Dina. Noi siamo nati per salvarci la pelle, perché qui avevamo dei problemi di statica delle case da mettere paura. Avevamo i muri pieni di crepe; colpa delle vibrazioni provocate dal trenino a scartamento ridotto che va a Pantano, periferia sud-est, e dal passaggio degli autobus sulle rotaie. Dopo aver passato una mattina al telefono coi vigili del fuoco, che mi dirottavano sui vigili urbani, che a loro volta mi dicevano che non spettava a loro intervenire, insieme a Marcello Cava abbiamo pensato di costituire l’associazione. Era il 1997 e la situazione all’Esquilino era drammatica: eravamo stretti da una speculazione feroce che mirava al deprezzamento degli immobili; tra gli abitanti non si comunicava minimamente e si stava verificando un pericoloso spostamento a destra, An prendeva ormai il 46% dei voti.
D’altronde l’Esquilino è il rione con la maggior presenza d’immigrati; già da tempo non venivano più fatti investimenti nel commercio o per la trasformazione urbanistica; a quel punto però tutti i malesseri del vivere quotidiano, il traffico, la sporcizia, i marciapiedi, diventavano colpa degli immigrati.

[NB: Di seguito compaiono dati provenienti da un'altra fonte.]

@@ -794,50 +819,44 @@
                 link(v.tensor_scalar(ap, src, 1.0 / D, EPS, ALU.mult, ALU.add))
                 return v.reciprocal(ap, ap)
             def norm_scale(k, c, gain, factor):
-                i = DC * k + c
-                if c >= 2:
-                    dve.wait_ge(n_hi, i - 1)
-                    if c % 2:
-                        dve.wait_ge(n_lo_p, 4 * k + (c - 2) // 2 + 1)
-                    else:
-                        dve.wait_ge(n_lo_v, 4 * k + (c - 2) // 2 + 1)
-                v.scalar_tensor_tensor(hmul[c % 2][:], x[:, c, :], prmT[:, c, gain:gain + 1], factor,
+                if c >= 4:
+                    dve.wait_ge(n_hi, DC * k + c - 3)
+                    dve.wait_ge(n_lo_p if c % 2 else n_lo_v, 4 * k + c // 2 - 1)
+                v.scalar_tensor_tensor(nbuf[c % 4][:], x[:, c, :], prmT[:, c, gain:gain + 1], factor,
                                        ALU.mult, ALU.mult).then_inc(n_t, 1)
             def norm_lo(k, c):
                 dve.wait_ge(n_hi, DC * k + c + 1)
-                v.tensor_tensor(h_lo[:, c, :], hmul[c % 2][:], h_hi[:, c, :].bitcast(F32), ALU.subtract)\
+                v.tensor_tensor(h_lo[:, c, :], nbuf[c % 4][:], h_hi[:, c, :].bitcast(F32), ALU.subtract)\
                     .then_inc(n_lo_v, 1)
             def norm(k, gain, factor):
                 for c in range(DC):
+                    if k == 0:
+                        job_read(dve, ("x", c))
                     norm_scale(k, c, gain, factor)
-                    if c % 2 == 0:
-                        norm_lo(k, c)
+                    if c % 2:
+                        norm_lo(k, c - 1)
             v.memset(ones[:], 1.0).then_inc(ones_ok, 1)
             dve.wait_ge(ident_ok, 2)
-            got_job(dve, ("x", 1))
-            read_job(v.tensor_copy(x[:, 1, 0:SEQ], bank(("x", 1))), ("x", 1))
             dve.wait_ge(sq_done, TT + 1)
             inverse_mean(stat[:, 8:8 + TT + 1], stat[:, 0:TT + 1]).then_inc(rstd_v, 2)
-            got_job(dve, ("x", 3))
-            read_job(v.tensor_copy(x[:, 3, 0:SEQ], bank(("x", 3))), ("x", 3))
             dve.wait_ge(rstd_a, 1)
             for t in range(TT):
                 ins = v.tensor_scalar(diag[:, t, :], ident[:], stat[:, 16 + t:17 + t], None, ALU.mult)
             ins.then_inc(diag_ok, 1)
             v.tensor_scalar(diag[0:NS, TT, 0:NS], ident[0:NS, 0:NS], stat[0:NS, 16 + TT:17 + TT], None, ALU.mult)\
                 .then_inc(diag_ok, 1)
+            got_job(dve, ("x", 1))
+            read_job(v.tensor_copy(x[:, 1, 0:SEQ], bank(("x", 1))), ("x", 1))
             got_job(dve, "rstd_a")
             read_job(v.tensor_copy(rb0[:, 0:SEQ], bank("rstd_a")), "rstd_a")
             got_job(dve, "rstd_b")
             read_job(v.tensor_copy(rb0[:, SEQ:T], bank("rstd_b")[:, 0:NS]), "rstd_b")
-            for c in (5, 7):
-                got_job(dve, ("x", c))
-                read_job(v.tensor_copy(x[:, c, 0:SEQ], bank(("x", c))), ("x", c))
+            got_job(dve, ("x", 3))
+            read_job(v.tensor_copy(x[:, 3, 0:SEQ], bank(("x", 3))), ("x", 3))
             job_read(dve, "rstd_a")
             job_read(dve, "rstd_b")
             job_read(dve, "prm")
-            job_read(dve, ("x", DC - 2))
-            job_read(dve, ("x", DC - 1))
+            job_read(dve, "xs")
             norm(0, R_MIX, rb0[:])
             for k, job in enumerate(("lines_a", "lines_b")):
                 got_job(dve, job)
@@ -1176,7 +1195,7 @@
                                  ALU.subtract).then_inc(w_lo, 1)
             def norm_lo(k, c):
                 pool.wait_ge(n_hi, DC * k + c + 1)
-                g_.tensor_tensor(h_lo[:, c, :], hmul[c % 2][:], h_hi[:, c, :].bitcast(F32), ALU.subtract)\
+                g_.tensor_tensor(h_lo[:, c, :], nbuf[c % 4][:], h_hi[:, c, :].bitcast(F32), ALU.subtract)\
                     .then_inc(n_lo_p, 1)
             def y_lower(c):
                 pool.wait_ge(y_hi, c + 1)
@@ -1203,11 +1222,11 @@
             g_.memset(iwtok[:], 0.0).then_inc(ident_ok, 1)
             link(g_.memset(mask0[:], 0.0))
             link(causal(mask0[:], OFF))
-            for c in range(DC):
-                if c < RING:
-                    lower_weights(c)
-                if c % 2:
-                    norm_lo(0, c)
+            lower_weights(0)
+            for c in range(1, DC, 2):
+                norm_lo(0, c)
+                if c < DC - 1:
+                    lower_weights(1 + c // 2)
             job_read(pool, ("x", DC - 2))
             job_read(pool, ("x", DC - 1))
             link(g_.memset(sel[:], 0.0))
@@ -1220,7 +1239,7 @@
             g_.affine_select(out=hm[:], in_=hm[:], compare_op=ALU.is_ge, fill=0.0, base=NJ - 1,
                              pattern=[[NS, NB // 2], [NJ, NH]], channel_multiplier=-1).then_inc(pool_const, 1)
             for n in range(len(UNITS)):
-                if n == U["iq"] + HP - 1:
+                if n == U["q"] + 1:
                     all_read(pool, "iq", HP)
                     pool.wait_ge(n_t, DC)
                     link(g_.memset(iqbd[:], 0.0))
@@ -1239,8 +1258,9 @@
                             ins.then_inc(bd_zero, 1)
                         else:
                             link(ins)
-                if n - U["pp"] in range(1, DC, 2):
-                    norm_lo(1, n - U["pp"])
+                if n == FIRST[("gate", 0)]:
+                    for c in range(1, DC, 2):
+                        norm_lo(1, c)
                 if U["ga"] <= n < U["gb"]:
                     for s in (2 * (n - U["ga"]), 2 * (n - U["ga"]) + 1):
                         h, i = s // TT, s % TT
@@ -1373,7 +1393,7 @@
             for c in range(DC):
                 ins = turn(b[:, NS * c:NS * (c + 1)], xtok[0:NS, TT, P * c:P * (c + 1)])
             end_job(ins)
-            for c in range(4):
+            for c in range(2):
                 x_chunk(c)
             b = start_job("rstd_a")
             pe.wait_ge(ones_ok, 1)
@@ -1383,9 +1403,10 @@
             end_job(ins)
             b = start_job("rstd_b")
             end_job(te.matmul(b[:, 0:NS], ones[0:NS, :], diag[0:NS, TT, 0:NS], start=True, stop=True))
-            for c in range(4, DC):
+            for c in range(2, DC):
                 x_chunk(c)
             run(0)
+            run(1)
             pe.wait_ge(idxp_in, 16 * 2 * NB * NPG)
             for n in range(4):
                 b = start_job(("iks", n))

Siamo nati come associazione di strada proprio per far fronte a un malessere legato alla quotidianità delle persone. La questione più evidente è che c’era un gran bisogno d’incontrarsi: alle prime riunioni eravamo tantissimi e nessuno che si conoscesse; io abito qui da 42 anni e per 35 anni non ho conosciuto nessuno della mia strada. E’ stato subito chiaro che non potevamo occuparci solo del traffico; già ai primi incontri infatti si parlava molto delle proprie paure, della sindrome d’assedio per la presenza di tanti immigrati. Se però qualcuno cominciava a dire che i negri sono in un certo modo, o cose del genere, c’era sempre qualcun altro che lo fermava, così poi la volta successiva non si presentava più. Inoltre ci rendevamo conto di vivere in un posto bello, pieno di opere artistiche di valore: Santa Bibiana, i Trofei di Mario, la Porta Magica, il tempio di Minerva Medica. Ci sembrava che questo territorio andasse curato e risanato partendo da quello che c’era e che non veniva valorizzato, come la chiesetta del primo Bernini che sta in via Giolitti, che ha il trenino che le passa proprio davanti. Ecco, noi siamo nati anche sul bello, sull’idea che la cultura è curativa. A pochi mesi dalla fondazione abbiamo fatto una riunione al teatro Brancaccio dove abbiamo messo insieme tutte le tematiche importanti per il rione.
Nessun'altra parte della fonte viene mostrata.